| Task details |
Whenever a line below holds the word "counter", count it; then give the total and nothing else.

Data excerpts
⁂

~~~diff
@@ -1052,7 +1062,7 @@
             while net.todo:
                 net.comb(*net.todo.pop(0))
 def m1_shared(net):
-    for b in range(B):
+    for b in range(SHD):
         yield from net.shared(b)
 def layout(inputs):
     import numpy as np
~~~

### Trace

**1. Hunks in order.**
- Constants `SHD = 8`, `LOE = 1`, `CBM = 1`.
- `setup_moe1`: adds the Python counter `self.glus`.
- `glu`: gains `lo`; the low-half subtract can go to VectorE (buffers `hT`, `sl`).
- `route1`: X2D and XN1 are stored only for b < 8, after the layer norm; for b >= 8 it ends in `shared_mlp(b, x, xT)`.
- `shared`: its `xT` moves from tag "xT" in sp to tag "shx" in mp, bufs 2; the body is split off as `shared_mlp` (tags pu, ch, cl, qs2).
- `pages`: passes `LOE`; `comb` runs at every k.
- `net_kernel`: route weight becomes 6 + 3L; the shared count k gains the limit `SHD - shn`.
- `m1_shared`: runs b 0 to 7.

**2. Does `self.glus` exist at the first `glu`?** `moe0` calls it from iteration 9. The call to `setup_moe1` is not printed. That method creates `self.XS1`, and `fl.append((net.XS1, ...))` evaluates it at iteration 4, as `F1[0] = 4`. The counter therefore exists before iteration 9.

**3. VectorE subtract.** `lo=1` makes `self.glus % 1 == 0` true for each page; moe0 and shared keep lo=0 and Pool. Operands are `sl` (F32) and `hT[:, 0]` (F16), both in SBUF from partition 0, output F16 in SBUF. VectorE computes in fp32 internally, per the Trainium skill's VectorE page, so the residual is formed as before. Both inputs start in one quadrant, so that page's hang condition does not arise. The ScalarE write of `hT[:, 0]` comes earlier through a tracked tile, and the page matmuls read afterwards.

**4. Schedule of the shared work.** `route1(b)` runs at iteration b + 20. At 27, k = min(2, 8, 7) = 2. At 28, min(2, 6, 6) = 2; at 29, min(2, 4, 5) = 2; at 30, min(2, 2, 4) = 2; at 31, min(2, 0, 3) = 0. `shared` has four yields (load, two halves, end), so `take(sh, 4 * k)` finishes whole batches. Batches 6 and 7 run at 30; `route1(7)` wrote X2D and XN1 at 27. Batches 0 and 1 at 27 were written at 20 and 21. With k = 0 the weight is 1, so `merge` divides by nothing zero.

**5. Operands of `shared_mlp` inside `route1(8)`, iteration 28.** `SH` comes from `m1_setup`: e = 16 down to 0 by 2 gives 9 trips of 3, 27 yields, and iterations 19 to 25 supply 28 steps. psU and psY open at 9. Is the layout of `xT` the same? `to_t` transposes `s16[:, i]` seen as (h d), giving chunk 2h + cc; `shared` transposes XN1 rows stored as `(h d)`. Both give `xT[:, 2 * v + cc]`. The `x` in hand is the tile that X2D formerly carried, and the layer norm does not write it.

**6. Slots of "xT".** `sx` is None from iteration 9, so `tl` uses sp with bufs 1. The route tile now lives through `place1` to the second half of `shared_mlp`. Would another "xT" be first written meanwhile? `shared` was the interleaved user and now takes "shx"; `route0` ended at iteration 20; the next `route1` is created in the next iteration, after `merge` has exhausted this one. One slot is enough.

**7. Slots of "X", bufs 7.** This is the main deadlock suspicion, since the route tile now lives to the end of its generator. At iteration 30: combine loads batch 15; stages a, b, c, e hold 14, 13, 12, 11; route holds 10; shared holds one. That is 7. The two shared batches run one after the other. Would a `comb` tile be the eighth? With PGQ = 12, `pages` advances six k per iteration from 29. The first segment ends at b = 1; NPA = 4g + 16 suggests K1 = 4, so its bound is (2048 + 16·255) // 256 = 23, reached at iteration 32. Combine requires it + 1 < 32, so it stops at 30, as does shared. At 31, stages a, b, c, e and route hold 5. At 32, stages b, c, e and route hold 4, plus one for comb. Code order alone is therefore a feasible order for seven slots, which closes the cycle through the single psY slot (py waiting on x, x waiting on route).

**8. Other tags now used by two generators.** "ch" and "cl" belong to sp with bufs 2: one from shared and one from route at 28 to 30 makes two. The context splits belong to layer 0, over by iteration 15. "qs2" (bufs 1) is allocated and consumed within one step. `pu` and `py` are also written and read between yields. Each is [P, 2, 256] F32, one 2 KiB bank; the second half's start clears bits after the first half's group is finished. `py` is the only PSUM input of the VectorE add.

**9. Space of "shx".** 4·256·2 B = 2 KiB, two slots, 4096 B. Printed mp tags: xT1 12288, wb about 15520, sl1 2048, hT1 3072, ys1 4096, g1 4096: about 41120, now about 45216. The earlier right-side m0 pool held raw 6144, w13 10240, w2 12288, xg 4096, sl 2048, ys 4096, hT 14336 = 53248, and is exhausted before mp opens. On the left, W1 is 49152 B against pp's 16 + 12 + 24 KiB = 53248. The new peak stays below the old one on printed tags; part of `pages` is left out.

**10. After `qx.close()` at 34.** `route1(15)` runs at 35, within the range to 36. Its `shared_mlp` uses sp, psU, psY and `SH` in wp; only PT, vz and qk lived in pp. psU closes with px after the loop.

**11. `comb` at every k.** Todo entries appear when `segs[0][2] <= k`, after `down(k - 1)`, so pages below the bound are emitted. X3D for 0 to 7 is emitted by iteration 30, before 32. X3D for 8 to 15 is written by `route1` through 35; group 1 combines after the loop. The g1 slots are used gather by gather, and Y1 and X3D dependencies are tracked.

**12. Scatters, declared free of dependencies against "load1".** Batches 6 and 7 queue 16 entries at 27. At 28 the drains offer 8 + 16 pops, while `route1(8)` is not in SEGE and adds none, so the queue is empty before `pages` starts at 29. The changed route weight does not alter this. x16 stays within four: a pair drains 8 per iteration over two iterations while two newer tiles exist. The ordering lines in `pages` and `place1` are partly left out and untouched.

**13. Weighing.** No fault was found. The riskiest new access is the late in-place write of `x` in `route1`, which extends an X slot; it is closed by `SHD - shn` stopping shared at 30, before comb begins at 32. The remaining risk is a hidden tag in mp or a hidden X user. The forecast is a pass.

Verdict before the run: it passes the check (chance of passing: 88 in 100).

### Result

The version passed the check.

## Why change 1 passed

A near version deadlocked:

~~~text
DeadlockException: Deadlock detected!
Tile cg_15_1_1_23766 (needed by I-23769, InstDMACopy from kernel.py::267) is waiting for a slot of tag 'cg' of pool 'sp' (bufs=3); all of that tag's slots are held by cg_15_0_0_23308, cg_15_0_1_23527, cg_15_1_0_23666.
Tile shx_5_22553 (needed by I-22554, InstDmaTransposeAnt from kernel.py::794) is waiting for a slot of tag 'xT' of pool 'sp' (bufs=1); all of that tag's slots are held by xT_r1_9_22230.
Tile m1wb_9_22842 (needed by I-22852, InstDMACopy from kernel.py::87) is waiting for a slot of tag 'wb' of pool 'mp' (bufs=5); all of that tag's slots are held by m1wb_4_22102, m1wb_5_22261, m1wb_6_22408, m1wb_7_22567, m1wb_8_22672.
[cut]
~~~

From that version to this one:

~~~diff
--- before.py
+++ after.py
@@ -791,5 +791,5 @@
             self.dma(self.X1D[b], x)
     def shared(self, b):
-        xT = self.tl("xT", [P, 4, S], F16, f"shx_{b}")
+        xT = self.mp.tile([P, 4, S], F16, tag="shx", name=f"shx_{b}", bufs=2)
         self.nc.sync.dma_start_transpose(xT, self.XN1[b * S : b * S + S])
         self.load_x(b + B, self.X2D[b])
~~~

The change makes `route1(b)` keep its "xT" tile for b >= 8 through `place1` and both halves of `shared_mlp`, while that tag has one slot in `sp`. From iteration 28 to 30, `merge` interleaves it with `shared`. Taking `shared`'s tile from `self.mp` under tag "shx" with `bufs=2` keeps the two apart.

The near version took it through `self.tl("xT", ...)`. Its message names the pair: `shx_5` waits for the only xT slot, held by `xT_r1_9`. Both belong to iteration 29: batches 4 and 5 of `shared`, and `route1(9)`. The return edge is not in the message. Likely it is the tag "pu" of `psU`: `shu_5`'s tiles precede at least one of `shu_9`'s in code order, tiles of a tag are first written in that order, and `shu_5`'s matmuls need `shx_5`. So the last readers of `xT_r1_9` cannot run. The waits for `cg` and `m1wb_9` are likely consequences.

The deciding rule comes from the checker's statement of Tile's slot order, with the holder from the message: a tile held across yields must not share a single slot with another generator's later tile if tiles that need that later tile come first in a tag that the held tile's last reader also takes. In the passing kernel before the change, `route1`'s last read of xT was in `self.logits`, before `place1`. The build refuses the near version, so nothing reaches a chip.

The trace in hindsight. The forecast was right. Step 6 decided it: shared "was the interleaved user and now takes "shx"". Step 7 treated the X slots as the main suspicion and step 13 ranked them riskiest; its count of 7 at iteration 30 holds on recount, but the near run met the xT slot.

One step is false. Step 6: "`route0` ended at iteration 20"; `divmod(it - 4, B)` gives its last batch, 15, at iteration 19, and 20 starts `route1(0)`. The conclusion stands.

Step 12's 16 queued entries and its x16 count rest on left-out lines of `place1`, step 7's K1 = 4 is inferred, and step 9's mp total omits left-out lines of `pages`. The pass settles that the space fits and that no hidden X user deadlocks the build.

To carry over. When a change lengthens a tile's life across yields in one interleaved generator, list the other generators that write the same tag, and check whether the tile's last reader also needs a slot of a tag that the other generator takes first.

⁂

| Reply |
2